Track down every line below that holds "cols" and copy it.

============

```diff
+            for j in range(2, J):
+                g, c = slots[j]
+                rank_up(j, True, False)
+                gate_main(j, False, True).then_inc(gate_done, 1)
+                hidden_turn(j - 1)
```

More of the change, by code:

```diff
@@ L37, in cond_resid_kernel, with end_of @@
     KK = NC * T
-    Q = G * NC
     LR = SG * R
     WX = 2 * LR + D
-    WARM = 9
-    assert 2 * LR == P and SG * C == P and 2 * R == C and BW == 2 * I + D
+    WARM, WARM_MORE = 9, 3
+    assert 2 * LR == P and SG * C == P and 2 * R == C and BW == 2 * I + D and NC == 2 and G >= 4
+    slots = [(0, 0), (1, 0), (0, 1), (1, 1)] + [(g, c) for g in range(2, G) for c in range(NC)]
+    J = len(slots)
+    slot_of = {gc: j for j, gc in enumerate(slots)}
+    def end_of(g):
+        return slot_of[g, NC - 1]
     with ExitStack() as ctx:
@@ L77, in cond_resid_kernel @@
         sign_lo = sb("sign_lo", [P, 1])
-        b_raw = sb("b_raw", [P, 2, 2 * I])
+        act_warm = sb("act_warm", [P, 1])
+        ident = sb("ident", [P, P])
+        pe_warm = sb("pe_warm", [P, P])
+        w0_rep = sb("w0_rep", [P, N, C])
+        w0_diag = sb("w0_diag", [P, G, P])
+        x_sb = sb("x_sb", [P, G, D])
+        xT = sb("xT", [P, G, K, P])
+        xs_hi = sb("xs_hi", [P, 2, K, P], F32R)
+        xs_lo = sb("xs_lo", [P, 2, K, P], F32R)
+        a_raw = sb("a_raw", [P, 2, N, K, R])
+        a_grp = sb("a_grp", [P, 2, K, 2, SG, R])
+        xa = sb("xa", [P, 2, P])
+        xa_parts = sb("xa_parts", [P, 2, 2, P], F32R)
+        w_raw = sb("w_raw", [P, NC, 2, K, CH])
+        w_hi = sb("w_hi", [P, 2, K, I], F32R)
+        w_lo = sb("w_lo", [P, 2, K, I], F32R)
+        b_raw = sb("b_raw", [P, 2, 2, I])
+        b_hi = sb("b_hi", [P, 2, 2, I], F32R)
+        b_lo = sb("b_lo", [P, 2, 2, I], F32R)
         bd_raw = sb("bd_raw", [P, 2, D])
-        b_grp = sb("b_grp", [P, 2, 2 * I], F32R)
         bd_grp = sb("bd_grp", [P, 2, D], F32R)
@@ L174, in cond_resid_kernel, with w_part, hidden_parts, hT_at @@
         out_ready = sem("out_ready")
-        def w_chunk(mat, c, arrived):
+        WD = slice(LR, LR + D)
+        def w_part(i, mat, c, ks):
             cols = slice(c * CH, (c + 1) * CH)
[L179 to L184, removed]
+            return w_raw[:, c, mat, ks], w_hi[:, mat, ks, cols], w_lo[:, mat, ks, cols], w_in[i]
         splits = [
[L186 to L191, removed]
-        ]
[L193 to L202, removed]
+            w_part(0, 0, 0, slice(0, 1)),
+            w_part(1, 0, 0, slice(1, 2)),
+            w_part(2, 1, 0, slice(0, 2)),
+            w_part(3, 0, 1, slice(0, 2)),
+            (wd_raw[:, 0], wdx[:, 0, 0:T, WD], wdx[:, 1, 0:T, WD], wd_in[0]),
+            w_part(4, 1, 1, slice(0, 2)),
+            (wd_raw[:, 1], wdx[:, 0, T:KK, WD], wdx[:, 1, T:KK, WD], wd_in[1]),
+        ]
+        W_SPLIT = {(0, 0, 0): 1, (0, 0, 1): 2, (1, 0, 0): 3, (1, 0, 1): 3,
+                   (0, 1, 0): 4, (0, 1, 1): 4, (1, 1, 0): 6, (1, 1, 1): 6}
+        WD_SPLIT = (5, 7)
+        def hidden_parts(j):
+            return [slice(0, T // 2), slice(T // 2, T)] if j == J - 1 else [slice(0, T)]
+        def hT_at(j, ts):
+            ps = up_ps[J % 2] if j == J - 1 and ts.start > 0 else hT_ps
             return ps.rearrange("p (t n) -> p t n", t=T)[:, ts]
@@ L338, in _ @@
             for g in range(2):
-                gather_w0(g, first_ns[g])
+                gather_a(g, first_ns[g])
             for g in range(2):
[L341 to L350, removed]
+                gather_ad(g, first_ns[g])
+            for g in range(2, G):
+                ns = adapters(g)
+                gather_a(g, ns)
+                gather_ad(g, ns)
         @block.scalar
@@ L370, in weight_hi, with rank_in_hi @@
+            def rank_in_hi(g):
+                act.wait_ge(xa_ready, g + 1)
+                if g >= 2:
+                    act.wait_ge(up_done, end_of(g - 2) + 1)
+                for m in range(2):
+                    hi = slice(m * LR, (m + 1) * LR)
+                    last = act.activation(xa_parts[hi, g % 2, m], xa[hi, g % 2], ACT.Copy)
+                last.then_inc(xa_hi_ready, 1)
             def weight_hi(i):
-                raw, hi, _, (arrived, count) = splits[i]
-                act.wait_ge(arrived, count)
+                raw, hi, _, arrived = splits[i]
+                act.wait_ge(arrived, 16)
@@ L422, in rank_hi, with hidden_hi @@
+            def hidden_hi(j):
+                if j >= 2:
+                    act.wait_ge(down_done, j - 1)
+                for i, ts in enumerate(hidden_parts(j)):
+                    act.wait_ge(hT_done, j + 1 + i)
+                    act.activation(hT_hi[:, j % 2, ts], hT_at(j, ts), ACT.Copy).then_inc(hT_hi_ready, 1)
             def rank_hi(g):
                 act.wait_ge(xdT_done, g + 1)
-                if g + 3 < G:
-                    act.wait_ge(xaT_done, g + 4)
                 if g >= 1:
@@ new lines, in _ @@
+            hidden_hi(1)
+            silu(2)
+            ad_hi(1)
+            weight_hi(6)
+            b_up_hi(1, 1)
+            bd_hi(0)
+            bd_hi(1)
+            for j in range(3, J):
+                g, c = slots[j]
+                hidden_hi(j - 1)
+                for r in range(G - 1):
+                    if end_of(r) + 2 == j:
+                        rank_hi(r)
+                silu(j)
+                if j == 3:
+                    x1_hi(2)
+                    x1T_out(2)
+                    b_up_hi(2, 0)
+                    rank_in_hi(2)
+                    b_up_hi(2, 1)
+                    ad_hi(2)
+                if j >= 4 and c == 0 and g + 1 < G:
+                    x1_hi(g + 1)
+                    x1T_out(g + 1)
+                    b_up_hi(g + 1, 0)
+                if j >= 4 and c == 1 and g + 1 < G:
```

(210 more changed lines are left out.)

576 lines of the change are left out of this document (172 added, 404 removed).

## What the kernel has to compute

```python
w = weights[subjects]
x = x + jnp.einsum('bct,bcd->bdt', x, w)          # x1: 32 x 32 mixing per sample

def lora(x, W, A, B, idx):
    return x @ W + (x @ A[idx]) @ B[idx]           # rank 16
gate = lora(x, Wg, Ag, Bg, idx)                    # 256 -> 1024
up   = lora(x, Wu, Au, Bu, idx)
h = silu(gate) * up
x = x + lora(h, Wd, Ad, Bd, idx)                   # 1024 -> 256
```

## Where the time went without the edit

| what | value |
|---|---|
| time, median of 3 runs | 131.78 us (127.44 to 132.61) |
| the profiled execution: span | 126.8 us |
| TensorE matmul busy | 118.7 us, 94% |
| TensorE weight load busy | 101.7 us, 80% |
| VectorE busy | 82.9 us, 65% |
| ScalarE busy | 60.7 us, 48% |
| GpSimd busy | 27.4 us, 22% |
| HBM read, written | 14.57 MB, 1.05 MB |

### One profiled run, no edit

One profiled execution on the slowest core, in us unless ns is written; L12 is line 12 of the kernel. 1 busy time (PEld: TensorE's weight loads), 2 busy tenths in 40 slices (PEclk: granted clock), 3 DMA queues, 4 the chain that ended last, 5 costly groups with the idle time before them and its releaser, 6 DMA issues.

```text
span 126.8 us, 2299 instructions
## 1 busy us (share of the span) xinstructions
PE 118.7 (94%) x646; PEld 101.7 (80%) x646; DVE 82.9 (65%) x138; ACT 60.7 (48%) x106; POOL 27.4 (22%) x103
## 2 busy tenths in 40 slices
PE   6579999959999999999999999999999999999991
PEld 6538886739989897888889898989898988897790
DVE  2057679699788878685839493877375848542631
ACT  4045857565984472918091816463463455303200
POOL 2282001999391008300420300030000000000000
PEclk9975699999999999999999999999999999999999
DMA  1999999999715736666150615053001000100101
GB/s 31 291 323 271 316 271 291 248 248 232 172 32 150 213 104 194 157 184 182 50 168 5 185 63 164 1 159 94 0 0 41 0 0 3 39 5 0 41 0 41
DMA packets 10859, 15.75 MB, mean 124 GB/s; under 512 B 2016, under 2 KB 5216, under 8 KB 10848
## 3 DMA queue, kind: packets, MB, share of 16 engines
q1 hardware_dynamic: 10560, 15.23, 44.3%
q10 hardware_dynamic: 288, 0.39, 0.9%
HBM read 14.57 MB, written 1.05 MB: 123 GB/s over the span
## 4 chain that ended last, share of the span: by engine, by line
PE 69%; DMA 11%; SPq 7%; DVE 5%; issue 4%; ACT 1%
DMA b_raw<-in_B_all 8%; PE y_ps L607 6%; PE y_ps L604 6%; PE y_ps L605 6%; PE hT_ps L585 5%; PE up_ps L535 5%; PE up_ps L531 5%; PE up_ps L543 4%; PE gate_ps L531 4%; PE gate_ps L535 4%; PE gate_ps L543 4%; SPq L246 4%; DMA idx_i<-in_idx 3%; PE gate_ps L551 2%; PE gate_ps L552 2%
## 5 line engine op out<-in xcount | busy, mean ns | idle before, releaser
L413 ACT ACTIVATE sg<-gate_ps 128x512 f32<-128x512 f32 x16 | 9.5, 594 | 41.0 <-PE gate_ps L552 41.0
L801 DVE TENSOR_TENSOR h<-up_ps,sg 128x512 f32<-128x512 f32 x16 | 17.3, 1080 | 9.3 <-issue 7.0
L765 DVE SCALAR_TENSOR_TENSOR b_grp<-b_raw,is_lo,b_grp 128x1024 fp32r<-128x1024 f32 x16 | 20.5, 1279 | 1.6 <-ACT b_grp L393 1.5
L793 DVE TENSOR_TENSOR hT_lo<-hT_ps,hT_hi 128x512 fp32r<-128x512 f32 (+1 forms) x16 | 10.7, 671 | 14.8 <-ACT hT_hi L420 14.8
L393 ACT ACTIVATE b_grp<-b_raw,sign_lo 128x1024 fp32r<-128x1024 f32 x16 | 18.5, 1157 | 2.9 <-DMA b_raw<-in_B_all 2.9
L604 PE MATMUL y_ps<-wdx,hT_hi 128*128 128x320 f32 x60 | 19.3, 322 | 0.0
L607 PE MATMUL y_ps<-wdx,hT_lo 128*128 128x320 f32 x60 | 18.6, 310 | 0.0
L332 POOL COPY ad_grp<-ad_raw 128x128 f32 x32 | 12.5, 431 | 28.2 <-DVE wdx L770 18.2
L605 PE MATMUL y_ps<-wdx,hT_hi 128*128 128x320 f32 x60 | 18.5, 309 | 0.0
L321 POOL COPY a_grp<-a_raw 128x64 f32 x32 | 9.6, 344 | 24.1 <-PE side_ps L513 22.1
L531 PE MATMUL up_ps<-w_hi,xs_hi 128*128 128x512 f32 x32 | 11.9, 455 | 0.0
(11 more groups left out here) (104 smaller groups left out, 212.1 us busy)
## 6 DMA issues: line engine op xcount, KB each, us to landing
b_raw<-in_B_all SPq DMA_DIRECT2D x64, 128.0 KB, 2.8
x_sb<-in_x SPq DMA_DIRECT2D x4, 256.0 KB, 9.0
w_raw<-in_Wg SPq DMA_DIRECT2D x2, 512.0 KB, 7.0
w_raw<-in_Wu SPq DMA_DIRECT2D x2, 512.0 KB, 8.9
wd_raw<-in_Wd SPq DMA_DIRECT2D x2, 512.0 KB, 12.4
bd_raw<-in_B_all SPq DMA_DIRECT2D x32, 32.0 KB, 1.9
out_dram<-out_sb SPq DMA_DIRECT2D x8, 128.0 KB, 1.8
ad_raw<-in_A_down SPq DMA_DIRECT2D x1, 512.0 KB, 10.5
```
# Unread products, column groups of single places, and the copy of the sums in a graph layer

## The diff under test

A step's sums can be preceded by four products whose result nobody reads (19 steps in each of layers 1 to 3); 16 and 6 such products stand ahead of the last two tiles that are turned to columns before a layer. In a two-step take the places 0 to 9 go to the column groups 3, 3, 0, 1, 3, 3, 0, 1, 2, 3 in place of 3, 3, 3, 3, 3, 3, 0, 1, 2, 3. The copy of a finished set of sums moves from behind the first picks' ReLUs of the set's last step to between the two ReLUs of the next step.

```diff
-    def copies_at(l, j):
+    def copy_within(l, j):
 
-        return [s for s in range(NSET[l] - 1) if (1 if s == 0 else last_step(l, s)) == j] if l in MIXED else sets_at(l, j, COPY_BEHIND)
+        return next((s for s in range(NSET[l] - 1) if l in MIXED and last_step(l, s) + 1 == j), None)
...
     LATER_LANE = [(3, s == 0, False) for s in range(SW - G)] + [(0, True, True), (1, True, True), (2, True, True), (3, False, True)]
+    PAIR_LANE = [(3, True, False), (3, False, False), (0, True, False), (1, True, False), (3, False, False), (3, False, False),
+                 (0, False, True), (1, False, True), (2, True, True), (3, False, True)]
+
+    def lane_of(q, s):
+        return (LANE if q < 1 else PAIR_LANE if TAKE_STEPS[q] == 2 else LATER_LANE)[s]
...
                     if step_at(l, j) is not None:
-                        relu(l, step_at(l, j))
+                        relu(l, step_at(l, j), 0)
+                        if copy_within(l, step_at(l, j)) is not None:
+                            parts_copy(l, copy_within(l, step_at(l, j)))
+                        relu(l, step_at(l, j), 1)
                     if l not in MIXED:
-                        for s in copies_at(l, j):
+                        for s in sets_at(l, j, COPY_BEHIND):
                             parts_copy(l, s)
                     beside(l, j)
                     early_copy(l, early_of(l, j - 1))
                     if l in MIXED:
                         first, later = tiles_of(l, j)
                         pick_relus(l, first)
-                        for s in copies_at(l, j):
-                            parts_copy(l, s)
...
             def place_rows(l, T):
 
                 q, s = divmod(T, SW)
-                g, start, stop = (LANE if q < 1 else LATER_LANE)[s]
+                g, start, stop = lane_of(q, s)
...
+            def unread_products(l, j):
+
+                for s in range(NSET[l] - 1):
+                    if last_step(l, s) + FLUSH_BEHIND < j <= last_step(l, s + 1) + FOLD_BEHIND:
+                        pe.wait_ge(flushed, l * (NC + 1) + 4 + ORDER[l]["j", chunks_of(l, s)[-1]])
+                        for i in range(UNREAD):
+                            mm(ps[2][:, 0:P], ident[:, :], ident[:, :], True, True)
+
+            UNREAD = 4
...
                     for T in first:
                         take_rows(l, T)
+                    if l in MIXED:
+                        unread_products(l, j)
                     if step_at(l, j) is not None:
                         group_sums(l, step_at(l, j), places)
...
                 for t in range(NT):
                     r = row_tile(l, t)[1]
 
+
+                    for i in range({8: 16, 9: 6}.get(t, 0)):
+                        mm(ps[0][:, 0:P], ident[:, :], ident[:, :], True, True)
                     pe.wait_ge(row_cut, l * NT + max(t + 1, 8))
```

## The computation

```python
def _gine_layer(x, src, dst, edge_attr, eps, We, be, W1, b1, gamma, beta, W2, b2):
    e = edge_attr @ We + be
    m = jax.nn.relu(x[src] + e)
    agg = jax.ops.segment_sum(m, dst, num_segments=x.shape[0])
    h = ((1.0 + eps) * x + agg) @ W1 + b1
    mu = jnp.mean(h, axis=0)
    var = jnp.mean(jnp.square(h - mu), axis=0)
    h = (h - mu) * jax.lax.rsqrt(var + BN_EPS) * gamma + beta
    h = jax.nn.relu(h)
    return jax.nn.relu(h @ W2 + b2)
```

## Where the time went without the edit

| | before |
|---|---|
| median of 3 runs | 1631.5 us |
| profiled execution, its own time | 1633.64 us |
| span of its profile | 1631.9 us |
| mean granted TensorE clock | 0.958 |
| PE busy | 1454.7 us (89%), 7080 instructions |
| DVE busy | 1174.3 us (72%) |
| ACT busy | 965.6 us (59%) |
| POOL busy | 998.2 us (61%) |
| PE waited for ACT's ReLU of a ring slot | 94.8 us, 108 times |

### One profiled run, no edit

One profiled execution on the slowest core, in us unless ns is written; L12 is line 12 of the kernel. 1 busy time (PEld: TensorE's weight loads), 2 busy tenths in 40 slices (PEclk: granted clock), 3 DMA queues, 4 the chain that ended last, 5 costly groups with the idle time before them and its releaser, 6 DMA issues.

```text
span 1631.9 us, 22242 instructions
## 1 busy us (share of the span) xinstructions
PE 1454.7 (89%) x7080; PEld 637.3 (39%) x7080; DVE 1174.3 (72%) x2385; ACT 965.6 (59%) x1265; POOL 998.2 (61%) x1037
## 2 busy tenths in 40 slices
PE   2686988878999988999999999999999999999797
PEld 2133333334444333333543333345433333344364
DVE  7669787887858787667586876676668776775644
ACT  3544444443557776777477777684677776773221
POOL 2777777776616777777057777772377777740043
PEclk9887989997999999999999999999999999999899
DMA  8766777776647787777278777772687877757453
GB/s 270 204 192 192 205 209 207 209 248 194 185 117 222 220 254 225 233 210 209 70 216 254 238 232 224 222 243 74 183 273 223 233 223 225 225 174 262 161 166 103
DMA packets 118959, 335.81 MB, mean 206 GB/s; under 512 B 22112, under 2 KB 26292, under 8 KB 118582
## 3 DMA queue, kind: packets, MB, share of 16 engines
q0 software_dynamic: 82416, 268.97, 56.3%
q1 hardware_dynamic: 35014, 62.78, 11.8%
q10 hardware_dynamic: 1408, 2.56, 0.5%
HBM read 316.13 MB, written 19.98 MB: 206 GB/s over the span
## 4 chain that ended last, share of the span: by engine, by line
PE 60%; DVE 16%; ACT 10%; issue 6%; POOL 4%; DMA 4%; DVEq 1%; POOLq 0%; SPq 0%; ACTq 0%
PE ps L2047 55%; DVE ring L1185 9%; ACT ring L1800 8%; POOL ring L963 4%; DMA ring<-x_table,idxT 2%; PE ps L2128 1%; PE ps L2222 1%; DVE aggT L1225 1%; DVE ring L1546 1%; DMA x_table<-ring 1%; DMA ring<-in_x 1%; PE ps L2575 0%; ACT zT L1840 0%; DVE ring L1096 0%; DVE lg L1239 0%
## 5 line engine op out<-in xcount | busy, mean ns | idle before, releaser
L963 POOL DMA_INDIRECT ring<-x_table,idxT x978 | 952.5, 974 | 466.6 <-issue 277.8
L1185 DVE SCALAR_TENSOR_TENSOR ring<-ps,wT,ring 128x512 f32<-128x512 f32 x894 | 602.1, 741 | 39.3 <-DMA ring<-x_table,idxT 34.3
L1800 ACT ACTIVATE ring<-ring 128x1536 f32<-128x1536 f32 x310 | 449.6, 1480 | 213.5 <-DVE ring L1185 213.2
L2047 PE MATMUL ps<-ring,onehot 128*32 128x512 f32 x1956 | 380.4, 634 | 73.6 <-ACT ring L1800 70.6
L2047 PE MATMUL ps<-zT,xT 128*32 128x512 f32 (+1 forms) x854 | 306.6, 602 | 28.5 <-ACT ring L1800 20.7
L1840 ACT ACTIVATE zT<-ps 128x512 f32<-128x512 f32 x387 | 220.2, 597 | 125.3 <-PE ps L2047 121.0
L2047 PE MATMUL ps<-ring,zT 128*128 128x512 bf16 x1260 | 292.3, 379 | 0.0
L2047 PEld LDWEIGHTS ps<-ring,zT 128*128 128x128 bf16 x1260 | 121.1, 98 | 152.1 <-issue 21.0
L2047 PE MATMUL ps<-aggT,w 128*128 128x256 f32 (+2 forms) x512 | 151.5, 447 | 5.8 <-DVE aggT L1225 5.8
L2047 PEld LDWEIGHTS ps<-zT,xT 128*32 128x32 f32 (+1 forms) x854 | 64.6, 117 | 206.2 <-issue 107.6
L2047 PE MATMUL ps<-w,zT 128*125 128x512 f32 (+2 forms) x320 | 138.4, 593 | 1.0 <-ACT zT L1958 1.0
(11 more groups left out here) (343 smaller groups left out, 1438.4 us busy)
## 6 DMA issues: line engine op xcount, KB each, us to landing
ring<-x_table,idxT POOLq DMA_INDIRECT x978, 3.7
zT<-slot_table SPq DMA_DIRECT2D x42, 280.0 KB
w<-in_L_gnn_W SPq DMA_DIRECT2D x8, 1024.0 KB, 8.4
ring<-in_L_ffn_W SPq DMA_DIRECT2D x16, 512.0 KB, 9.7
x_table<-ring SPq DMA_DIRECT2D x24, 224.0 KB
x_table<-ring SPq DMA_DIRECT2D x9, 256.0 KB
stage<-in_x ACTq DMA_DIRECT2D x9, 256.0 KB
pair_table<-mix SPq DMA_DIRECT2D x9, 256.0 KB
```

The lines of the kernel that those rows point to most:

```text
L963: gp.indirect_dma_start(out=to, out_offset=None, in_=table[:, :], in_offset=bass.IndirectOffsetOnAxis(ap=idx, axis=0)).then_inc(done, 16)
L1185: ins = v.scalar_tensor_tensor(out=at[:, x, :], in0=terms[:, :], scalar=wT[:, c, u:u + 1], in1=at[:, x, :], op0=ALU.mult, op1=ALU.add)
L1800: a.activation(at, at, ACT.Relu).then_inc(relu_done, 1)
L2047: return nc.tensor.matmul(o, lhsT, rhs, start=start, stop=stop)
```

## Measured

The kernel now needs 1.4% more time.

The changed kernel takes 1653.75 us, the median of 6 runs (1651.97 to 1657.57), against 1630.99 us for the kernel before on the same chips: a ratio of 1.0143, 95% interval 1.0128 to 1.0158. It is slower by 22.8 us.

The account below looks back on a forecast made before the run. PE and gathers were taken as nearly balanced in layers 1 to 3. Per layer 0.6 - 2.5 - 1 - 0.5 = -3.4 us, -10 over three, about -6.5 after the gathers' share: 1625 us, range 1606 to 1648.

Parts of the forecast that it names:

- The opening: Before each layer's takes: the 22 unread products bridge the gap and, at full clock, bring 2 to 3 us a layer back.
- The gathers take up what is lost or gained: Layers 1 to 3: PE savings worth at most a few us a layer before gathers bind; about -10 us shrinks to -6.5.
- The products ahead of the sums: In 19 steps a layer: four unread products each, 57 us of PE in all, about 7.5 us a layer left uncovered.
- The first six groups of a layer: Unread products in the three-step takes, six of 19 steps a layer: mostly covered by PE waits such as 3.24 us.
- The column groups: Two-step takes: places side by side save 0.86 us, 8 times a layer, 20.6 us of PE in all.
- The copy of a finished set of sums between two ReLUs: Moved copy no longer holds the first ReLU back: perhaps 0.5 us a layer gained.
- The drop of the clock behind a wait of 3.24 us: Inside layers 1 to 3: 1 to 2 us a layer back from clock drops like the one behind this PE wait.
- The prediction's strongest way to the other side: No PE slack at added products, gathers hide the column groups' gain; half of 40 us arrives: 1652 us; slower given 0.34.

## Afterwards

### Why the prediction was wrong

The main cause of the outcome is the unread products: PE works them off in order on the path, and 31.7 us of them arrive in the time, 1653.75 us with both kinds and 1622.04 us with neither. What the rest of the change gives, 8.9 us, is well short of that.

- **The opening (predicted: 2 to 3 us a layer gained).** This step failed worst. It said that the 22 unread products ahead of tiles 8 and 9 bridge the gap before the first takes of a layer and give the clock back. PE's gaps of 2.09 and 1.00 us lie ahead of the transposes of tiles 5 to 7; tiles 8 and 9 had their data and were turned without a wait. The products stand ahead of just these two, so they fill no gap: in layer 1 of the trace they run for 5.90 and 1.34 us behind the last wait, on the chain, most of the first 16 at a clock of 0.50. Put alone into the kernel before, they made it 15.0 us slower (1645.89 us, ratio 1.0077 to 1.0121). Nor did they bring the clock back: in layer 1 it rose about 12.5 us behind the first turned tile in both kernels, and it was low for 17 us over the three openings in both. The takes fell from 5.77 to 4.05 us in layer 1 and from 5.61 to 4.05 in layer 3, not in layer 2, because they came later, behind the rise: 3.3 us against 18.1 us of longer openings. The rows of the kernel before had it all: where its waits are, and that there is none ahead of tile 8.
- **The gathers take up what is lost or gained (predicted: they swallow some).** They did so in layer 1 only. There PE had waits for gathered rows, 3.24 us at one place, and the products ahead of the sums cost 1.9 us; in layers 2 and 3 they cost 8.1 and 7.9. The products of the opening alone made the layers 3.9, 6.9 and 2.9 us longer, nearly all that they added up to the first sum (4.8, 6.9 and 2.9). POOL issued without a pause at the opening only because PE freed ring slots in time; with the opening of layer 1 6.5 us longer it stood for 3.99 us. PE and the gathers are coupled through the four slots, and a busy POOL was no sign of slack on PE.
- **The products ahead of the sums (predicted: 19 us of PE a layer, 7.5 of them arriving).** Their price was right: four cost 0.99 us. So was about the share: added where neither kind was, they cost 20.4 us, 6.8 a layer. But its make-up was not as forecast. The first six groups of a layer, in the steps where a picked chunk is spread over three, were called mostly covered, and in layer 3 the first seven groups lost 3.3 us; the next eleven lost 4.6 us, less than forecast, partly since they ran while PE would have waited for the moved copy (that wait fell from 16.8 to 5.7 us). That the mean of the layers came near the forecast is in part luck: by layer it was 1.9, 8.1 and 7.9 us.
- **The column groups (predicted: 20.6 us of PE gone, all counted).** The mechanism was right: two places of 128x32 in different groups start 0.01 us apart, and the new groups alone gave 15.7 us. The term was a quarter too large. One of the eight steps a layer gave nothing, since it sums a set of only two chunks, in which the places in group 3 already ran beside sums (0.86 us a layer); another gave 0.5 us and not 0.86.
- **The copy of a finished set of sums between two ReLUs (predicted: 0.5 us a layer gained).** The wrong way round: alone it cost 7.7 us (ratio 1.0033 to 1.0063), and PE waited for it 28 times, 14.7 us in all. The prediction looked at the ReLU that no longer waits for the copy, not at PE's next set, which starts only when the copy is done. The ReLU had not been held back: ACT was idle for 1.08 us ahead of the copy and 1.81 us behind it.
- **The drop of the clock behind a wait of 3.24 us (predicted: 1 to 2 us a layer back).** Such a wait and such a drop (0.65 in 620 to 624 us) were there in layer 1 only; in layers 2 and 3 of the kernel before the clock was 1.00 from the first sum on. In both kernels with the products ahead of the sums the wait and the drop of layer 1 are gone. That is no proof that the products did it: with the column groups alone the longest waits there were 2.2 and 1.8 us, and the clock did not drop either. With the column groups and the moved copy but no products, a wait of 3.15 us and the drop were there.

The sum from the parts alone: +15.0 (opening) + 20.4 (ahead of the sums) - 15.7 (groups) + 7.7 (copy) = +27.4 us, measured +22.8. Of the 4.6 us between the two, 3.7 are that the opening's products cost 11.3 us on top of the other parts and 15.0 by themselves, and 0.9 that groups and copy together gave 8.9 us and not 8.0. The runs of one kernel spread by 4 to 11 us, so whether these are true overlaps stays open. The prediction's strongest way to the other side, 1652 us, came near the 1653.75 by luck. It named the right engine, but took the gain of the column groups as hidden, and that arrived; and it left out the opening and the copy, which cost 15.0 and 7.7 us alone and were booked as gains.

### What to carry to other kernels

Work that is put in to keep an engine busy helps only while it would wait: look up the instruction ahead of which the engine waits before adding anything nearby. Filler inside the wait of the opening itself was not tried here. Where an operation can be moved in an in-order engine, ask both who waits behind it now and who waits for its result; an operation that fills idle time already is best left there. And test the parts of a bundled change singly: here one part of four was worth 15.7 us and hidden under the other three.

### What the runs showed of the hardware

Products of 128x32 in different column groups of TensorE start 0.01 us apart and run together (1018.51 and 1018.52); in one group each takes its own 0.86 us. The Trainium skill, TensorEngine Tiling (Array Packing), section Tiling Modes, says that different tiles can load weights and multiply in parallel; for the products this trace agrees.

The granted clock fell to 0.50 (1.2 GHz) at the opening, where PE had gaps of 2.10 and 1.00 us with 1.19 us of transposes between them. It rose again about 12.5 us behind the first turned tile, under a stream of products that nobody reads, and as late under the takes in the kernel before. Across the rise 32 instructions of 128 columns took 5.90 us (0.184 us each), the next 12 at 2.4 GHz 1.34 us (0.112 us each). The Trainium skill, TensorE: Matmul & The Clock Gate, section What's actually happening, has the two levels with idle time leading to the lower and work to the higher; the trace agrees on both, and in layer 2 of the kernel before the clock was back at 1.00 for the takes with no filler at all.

============

#### TASK SOLUTION:
             cols = slice(c * CH, (c + 1) * CH)
+            return w_raw[:, c, mat, ks], w_hi[:, mat, ks, cols], w_lo[:, mat, ks, cols], w_in[i]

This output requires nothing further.